_PROBLEM STATEMENT_.
Print nothing but the lines below starting at the line that holds "The first query/key" and ending at the line that holds "- The Pool cores", including both, each exactly as written.

_ _ _ _ _ _ _

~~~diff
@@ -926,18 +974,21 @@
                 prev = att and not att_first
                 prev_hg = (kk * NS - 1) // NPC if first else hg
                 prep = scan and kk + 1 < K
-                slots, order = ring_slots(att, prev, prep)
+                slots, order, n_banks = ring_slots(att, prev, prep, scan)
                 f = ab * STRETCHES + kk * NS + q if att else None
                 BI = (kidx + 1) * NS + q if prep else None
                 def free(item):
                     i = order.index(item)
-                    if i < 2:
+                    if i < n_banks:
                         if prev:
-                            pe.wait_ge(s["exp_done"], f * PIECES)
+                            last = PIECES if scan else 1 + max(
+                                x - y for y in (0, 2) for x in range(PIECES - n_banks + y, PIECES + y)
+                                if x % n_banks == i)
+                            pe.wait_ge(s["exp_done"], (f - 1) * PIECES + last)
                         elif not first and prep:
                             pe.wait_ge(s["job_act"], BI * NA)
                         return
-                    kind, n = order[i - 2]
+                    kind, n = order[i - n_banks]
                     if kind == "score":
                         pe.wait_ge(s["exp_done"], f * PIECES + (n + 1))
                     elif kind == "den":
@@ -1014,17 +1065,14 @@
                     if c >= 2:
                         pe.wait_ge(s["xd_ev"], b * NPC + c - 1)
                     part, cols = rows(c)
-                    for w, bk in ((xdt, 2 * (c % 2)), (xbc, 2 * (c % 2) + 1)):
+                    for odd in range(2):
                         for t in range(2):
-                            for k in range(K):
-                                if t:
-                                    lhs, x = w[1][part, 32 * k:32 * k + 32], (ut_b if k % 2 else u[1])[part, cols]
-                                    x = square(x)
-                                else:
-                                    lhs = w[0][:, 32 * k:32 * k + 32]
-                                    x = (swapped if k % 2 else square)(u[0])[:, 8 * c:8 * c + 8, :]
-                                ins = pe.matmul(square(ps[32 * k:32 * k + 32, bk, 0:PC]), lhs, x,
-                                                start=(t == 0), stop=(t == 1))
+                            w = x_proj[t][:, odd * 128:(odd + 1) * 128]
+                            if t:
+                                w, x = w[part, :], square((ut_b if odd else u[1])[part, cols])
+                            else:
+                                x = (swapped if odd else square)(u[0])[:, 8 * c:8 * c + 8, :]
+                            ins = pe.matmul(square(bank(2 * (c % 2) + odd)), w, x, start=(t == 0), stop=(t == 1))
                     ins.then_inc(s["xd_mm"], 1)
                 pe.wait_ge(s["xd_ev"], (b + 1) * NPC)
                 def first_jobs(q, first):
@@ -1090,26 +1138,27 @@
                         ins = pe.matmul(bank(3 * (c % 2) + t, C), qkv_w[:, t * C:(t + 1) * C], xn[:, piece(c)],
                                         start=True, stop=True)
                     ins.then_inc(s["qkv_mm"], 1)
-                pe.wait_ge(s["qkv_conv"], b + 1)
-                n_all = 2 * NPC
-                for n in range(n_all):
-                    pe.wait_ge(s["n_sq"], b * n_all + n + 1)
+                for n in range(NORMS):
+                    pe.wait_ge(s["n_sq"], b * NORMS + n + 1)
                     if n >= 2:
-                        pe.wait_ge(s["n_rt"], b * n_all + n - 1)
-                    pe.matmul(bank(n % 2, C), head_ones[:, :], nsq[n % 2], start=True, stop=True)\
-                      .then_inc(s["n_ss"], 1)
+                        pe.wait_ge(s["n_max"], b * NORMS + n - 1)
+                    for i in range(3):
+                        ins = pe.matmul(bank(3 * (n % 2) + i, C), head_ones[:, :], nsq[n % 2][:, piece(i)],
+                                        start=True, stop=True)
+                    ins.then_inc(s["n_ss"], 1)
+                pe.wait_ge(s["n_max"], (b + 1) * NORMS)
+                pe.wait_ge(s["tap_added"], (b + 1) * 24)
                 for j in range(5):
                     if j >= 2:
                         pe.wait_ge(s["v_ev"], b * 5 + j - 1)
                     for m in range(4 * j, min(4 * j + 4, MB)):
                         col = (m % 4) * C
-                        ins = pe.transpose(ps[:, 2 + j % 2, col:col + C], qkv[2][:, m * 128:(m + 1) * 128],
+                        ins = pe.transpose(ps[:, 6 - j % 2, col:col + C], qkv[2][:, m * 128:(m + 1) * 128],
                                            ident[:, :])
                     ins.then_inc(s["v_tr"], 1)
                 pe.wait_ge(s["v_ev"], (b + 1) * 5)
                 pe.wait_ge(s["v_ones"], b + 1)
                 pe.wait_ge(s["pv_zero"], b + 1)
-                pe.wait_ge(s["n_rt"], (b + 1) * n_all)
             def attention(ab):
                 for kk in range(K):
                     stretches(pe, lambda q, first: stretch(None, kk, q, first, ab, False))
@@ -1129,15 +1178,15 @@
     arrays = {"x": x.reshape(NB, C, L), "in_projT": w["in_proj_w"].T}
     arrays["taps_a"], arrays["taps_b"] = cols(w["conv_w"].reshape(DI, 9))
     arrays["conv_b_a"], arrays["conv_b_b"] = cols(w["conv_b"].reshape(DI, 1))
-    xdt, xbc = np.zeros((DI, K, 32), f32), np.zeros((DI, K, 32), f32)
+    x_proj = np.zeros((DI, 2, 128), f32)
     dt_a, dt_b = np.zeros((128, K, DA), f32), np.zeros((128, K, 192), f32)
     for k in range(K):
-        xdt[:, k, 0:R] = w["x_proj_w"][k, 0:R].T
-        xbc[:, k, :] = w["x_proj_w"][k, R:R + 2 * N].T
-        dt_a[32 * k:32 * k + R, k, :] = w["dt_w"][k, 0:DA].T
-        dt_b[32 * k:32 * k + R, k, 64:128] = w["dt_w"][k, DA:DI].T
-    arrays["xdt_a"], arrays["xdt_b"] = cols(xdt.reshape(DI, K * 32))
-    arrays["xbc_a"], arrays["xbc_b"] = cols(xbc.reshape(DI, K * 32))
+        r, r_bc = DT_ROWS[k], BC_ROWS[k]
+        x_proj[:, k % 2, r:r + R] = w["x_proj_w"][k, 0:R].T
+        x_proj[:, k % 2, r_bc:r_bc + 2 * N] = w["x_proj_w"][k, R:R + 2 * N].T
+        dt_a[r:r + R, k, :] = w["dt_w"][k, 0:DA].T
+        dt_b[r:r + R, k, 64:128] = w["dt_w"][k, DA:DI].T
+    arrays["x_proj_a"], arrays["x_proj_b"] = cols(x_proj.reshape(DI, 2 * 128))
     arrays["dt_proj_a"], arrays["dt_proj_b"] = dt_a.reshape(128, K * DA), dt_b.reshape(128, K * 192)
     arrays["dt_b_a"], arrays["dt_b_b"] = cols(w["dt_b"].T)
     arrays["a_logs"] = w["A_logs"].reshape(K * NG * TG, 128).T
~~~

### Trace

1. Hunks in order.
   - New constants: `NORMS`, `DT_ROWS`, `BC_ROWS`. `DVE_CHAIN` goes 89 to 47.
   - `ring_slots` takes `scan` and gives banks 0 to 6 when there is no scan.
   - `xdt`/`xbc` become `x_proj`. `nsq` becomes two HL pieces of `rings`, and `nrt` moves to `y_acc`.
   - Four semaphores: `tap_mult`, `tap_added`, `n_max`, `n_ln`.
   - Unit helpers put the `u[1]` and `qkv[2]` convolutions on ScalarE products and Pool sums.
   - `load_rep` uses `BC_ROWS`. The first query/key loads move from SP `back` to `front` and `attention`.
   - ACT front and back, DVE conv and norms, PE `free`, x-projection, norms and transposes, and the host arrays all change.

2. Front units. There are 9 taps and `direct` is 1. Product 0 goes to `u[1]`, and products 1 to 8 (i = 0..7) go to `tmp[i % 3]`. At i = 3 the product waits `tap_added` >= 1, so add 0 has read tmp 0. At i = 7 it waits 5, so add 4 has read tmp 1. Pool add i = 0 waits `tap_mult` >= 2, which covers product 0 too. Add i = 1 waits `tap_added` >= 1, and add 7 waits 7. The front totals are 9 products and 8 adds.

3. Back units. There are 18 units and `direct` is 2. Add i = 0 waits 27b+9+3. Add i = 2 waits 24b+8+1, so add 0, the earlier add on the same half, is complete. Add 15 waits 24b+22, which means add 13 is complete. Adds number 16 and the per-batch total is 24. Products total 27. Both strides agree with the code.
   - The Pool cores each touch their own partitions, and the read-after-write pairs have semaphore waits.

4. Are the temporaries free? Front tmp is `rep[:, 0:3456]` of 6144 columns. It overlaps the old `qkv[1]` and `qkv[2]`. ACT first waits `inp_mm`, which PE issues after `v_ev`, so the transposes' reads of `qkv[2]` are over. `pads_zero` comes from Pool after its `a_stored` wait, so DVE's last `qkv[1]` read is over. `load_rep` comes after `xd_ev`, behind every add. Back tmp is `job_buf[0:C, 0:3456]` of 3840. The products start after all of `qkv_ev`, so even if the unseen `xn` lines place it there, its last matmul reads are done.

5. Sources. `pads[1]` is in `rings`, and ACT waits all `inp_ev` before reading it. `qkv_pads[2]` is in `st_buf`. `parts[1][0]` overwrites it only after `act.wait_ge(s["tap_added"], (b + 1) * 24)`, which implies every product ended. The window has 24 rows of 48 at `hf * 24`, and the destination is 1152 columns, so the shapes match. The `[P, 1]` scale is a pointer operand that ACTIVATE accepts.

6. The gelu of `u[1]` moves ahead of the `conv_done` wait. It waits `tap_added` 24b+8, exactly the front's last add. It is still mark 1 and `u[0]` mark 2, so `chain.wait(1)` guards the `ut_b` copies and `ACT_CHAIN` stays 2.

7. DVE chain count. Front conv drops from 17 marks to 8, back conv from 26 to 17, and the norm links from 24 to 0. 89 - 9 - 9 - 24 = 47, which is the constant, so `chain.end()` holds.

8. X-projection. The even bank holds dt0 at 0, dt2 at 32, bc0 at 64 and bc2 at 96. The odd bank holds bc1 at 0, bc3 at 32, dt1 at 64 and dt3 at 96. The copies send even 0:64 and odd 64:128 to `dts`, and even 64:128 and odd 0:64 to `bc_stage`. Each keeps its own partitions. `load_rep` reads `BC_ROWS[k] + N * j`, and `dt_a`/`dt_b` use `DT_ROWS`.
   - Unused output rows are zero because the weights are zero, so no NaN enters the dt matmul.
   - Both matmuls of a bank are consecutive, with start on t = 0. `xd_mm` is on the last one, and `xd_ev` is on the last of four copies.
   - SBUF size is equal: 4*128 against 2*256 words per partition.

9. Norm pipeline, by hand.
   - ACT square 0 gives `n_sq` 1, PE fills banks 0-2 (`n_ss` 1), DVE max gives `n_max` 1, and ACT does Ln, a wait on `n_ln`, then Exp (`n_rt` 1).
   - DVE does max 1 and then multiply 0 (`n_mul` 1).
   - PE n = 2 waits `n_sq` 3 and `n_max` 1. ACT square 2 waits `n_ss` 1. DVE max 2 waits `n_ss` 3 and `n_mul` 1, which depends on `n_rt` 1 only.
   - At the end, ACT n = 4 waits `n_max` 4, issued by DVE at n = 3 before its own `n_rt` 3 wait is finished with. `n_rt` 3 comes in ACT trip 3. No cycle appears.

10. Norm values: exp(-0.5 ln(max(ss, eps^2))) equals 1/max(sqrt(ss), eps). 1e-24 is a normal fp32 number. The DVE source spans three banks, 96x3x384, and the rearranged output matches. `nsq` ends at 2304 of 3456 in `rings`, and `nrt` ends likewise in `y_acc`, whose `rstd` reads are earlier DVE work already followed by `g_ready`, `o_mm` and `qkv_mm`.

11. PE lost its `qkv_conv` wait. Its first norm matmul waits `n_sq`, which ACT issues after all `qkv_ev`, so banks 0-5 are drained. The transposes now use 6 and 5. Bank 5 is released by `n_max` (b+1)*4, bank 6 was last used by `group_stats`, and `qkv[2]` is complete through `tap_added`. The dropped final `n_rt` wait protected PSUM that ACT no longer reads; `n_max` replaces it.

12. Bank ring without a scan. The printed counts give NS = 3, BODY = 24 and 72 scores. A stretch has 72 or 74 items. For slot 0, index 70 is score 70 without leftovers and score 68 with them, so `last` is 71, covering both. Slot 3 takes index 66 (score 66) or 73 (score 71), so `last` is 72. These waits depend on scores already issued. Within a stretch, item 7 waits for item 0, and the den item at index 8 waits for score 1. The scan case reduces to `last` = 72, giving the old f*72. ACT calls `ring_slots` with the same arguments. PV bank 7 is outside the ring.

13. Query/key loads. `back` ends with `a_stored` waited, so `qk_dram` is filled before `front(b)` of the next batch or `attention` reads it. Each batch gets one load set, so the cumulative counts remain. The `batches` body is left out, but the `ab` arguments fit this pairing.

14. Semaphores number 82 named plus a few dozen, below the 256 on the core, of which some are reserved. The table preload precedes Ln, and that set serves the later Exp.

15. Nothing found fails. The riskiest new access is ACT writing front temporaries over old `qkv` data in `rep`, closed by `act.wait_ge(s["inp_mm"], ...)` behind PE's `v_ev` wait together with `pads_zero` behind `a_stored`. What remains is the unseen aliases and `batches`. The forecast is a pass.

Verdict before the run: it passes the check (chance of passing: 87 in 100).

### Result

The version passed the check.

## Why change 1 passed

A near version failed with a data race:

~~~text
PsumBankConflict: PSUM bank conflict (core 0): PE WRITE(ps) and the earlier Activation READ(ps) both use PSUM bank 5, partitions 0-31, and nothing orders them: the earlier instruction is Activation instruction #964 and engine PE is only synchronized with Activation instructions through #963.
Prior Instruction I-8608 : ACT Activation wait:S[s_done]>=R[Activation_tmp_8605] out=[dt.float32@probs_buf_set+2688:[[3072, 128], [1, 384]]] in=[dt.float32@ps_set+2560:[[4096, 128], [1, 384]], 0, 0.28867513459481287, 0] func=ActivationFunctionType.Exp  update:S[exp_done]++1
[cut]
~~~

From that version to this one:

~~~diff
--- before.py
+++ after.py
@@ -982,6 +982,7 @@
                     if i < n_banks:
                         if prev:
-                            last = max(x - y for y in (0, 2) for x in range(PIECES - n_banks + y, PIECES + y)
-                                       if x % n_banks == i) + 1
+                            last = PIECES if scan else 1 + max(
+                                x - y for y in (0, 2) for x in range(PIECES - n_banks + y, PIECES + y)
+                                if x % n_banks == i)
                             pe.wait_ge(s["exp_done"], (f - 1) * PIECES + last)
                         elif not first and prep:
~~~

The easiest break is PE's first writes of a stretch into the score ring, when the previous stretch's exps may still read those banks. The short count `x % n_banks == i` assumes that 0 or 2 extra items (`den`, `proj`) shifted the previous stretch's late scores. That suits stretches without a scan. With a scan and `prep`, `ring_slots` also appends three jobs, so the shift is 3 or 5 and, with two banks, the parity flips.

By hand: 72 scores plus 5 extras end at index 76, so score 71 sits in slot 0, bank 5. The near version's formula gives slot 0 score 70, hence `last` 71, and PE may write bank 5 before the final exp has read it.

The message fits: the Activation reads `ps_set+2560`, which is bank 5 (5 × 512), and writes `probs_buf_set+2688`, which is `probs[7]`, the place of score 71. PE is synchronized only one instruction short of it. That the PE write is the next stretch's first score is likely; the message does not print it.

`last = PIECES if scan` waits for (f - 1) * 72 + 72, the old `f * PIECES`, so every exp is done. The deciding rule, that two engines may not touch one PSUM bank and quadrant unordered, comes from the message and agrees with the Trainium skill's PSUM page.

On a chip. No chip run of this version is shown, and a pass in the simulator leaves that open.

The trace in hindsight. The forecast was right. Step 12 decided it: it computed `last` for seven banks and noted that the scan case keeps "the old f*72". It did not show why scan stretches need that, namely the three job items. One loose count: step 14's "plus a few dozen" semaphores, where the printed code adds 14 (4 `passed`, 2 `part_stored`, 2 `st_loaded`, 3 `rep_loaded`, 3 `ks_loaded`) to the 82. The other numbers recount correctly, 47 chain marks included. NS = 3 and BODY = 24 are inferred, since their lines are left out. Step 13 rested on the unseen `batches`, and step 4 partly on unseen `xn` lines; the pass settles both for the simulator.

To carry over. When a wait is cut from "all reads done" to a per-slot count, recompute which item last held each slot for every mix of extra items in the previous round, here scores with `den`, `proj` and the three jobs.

_ _ _ _ _ _ _

_ANSWER SPACE_.
   - `load_rep` uses `BC_ROWS`. The first query/key loads move from SP `back` to `front` and `attention`.
   - ACT front and back, DVE conv and norms, PE `free`, x-projection, norms and transposes, and the host arrays all change.

2. Front units. There are 9 taps and `direct` is 1. Product 0 goes to `u[1]`, and products 1 to 8 (i = 0..7) go to `tmp[i % 3]`. At i = 3 the product waits `tap_added` >= 1, so add 0 has read tmp 0. At i = 7 it waits 5, so add 4 has read tmp 1. Pool add i = 0 waits `tap_mult` >= 2, which covers product 0 too. Add i = 1 waits `tap_added` >= 1, and add 7 waits 7. The front totals are 9 products and 8 adds.

3. Back units. There are 18 units and `direct` is 2. Add i = 0 waits 27b+9+3. Add i = 2 waits 24b+8+1, so add 0, the earlier add on the same half, is complete. Add 15 waits 24b+22, which means add 13 is complete. Adds number 16 and the per-batch total is 24. Products total 27. Both strides agree with the code.
   - The Pool cores each touch their own partitions, and the read-after-write pairs have semaphore waits.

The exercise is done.